Reproduce exactly, and only, the lines below from the one containing "3. Does the" through the one containing "4. Who writes".

[Dataset records — start]

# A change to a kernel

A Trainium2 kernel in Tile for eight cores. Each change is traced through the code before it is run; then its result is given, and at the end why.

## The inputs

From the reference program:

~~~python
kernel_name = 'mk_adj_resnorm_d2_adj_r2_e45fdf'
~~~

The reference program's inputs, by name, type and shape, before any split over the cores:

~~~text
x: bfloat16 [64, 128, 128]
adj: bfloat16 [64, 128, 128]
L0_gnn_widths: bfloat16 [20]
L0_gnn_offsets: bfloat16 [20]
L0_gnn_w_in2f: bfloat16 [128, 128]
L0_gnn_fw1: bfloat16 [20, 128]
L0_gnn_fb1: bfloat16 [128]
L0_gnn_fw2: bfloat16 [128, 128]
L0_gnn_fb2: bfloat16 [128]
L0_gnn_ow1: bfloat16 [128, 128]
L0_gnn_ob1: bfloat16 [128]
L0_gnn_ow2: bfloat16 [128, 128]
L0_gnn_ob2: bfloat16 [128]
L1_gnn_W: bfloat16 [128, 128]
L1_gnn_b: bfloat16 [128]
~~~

[Dataset records — finish]
[Dataset records — start]

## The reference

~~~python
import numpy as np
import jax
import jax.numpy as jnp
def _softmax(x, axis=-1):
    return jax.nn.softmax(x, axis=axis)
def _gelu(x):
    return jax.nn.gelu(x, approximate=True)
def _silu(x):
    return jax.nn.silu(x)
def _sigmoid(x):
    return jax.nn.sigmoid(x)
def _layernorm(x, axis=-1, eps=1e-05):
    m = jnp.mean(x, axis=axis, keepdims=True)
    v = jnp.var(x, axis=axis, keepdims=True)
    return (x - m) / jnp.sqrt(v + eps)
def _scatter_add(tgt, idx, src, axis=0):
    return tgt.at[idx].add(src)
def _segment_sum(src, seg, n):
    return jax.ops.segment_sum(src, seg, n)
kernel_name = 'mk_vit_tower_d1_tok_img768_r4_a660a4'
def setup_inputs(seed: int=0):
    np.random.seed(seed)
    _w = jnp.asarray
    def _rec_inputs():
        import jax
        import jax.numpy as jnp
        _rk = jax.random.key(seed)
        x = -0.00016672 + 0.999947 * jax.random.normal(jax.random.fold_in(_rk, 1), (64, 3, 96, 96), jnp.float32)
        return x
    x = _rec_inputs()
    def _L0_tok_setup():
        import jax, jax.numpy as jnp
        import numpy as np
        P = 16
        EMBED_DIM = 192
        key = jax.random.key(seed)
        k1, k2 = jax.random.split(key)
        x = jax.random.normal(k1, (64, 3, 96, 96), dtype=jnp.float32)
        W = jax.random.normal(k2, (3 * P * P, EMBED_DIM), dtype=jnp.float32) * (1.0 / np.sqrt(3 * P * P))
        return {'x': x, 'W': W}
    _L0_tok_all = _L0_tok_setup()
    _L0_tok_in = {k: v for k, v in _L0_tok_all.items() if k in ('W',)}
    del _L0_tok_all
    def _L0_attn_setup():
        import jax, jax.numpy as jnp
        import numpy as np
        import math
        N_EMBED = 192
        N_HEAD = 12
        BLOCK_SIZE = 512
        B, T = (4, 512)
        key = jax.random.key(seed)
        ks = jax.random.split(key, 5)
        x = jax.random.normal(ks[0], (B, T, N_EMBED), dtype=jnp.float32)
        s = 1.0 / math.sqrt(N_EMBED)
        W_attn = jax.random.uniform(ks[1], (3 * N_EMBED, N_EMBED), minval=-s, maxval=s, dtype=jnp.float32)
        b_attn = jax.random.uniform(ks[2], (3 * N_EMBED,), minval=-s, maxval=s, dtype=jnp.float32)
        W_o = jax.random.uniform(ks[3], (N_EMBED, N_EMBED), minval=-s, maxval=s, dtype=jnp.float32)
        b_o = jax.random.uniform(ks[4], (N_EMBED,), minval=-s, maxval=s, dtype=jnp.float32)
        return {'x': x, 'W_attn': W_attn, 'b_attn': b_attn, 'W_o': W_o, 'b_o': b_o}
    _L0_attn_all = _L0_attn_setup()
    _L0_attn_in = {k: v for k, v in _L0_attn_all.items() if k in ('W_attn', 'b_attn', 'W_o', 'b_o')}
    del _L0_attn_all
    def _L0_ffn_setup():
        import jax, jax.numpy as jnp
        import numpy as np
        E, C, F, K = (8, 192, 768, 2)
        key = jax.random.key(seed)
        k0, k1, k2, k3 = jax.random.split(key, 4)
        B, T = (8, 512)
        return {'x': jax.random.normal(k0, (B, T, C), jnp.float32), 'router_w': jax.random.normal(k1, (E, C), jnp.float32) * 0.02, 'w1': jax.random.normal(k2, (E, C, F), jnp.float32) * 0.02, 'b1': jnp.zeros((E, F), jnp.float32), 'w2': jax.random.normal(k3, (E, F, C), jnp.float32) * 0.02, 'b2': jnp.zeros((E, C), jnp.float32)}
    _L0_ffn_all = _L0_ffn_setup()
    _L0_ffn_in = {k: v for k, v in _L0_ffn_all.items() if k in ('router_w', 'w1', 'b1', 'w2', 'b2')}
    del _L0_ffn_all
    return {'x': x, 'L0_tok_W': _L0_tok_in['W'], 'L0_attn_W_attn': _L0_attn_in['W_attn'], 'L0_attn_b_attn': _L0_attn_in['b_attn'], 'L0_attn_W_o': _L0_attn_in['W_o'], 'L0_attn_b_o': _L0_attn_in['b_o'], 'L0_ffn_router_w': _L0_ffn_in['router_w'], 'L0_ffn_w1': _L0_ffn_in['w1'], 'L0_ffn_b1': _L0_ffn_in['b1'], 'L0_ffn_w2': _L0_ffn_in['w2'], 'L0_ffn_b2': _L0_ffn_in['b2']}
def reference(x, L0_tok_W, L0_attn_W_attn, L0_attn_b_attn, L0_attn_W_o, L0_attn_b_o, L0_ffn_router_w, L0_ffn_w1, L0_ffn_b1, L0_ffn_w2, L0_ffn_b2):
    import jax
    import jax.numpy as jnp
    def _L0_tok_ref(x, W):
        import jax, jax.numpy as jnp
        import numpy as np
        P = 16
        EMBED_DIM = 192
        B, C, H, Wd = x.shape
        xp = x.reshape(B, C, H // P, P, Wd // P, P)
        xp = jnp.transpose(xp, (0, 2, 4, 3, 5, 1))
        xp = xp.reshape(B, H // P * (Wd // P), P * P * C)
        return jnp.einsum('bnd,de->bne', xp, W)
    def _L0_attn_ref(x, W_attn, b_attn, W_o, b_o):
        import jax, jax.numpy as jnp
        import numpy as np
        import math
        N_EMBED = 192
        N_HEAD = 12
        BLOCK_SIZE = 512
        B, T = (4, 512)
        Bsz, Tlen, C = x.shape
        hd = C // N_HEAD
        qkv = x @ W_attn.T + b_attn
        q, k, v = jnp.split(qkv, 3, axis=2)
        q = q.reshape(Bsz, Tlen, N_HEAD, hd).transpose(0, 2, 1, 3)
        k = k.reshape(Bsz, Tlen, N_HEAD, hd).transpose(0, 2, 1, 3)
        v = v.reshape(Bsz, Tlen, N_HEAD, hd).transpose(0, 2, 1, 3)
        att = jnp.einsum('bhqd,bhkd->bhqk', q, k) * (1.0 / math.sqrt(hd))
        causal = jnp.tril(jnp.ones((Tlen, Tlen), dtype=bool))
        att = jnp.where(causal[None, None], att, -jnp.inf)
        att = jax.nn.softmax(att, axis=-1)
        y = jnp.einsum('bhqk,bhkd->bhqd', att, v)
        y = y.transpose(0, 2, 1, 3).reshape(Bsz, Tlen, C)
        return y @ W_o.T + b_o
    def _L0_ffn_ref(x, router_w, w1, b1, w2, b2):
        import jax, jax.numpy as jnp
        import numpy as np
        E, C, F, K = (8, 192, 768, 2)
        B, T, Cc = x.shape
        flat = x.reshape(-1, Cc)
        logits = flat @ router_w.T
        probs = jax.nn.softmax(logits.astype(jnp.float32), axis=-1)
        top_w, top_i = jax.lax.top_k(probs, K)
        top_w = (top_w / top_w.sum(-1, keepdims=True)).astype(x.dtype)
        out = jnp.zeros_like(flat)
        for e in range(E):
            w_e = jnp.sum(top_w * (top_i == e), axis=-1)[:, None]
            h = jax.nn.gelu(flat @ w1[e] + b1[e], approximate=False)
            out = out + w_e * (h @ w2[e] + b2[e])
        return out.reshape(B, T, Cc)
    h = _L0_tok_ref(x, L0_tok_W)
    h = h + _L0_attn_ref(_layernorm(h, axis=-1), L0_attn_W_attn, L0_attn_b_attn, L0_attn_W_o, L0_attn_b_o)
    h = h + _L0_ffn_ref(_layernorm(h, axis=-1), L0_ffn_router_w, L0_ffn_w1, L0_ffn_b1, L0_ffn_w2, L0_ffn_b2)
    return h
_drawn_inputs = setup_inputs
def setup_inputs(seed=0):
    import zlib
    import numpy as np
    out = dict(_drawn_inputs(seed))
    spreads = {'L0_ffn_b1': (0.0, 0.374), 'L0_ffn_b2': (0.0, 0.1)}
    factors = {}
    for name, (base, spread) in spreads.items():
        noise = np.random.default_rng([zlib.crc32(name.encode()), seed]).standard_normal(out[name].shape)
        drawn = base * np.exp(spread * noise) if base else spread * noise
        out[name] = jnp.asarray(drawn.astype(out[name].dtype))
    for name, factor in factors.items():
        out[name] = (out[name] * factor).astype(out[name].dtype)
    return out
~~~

[Dataset records — finish]
[Dataset records — start]

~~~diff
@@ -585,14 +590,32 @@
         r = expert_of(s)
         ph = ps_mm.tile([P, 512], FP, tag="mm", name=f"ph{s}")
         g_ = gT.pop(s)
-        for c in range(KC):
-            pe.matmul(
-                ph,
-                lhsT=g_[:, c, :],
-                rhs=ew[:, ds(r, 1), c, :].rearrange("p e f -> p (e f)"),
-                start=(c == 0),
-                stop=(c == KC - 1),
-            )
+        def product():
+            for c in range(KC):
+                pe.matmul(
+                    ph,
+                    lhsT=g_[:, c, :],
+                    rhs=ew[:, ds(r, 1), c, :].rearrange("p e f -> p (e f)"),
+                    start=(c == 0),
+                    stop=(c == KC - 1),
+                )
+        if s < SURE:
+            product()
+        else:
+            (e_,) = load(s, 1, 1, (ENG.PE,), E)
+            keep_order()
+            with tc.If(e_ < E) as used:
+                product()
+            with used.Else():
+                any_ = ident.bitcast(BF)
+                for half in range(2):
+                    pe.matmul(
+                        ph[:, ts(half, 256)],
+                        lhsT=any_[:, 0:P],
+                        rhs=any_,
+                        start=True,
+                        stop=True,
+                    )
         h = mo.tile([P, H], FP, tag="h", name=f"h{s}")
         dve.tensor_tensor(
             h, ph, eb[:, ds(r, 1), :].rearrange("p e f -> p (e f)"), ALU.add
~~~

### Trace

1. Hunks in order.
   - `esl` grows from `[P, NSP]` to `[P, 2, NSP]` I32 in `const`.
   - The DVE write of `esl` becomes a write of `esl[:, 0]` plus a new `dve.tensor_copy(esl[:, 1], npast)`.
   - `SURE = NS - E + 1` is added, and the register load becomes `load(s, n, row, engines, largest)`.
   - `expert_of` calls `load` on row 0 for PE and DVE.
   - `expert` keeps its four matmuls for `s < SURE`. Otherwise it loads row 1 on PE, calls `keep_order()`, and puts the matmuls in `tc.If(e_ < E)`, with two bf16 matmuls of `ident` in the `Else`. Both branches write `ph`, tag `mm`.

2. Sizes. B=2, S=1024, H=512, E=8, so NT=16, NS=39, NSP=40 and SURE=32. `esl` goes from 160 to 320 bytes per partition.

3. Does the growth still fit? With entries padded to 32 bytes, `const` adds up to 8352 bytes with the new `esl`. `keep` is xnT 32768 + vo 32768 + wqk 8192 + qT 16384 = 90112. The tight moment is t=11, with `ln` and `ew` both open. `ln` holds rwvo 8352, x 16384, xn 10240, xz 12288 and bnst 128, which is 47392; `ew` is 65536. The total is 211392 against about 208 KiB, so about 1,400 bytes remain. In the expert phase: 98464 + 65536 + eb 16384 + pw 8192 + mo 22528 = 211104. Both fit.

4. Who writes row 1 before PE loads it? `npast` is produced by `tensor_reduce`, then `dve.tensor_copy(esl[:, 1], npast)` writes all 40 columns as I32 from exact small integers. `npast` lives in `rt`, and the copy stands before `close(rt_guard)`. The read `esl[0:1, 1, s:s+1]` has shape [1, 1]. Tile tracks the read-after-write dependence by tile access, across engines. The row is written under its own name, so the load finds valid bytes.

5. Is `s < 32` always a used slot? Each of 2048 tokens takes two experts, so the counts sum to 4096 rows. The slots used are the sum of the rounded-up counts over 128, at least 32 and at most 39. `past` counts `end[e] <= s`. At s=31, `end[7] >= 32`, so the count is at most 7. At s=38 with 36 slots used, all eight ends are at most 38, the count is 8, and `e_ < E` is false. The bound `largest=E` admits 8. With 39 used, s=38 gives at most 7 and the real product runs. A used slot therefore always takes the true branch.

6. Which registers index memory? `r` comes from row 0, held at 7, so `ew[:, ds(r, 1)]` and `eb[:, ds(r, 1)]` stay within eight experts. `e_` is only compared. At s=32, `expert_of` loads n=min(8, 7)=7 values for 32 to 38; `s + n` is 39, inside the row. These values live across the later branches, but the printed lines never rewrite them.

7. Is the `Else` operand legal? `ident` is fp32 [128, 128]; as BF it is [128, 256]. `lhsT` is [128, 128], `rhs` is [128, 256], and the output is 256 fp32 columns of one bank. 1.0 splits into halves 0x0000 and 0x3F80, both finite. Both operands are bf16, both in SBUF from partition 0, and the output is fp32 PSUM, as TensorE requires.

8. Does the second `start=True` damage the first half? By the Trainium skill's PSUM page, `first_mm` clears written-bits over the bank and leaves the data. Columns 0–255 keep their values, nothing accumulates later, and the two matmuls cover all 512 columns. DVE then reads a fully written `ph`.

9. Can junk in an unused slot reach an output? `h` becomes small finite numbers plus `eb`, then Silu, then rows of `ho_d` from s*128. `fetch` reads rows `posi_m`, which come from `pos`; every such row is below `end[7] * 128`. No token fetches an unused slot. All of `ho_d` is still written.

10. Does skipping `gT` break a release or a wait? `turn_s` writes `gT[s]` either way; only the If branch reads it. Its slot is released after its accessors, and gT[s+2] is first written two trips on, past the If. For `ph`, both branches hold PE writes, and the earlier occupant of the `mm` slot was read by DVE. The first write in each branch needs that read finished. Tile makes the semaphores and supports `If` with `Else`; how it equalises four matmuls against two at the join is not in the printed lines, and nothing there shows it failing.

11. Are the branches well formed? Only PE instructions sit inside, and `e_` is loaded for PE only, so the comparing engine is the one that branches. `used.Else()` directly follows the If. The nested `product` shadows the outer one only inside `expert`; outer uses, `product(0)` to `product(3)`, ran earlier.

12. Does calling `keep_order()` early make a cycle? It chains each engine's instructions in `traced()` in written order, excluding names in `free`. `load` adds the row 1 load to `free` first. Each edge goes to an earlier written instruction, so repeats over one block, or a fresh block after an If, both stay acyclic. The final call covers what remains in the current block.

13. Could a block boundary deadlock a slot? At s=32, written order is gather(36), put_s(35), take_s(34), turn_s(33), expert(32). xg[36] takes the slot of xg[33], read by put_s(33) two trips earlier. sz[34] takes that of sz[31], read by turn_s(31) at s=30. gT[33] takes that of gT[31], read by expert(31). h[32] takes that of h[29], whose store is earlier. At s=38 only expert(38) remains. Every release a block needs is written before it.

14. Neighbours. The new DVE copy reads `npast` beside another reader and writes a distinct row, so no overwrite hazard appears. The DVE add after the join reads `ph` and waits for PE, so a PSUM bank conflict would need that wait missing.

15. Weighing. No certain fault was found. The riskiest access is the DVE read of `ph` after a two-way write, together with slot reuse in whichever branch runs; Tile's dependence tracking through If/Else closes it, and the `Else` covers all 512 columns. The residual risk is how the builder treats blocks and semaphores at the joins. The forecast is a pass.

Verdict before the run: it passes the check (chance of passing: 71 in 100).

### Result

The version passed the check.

[Dataset records — finish]

■ Exercise result
3. Does the growth still fit? With entries padded to 32 bytes, `const` adds up to 8352 bytes with the new `esl`. `keep` is xnT 32768 + vo 32768 + wqk 8192 + qT 16384 = 90112. The tight moment is t=11, with `ln` and `ew` both open. `ln` holds rwvo 8352, x 16384, xn 10240, xz 12288 and bnst 128, which is 47392; `ew` is 65536. The total is 211392 against about 208 KiB, so about 1,400 bytes remain. In the expert phase: 98464 + 65536 + eb 16384 + pw 8192 + mo 22528 = 211104. Both fit.

4. Who writes row 1 before PE loads it? `npast` is produced by `tensor_reduce`, then `dve.tensor_copy(esl[:, 1], npast)` writes all 40 columns as I32 from exact small integers. `npast` lives in `rt`, and the copy stands before `close(rt_guard)`. The read `esl[0:1, 1, s:s+1]` has shape [1, 1]. Tile tracks the read-after-write dependence by tile access, across engines. The row is written under its own name, so the load finds valid bytes.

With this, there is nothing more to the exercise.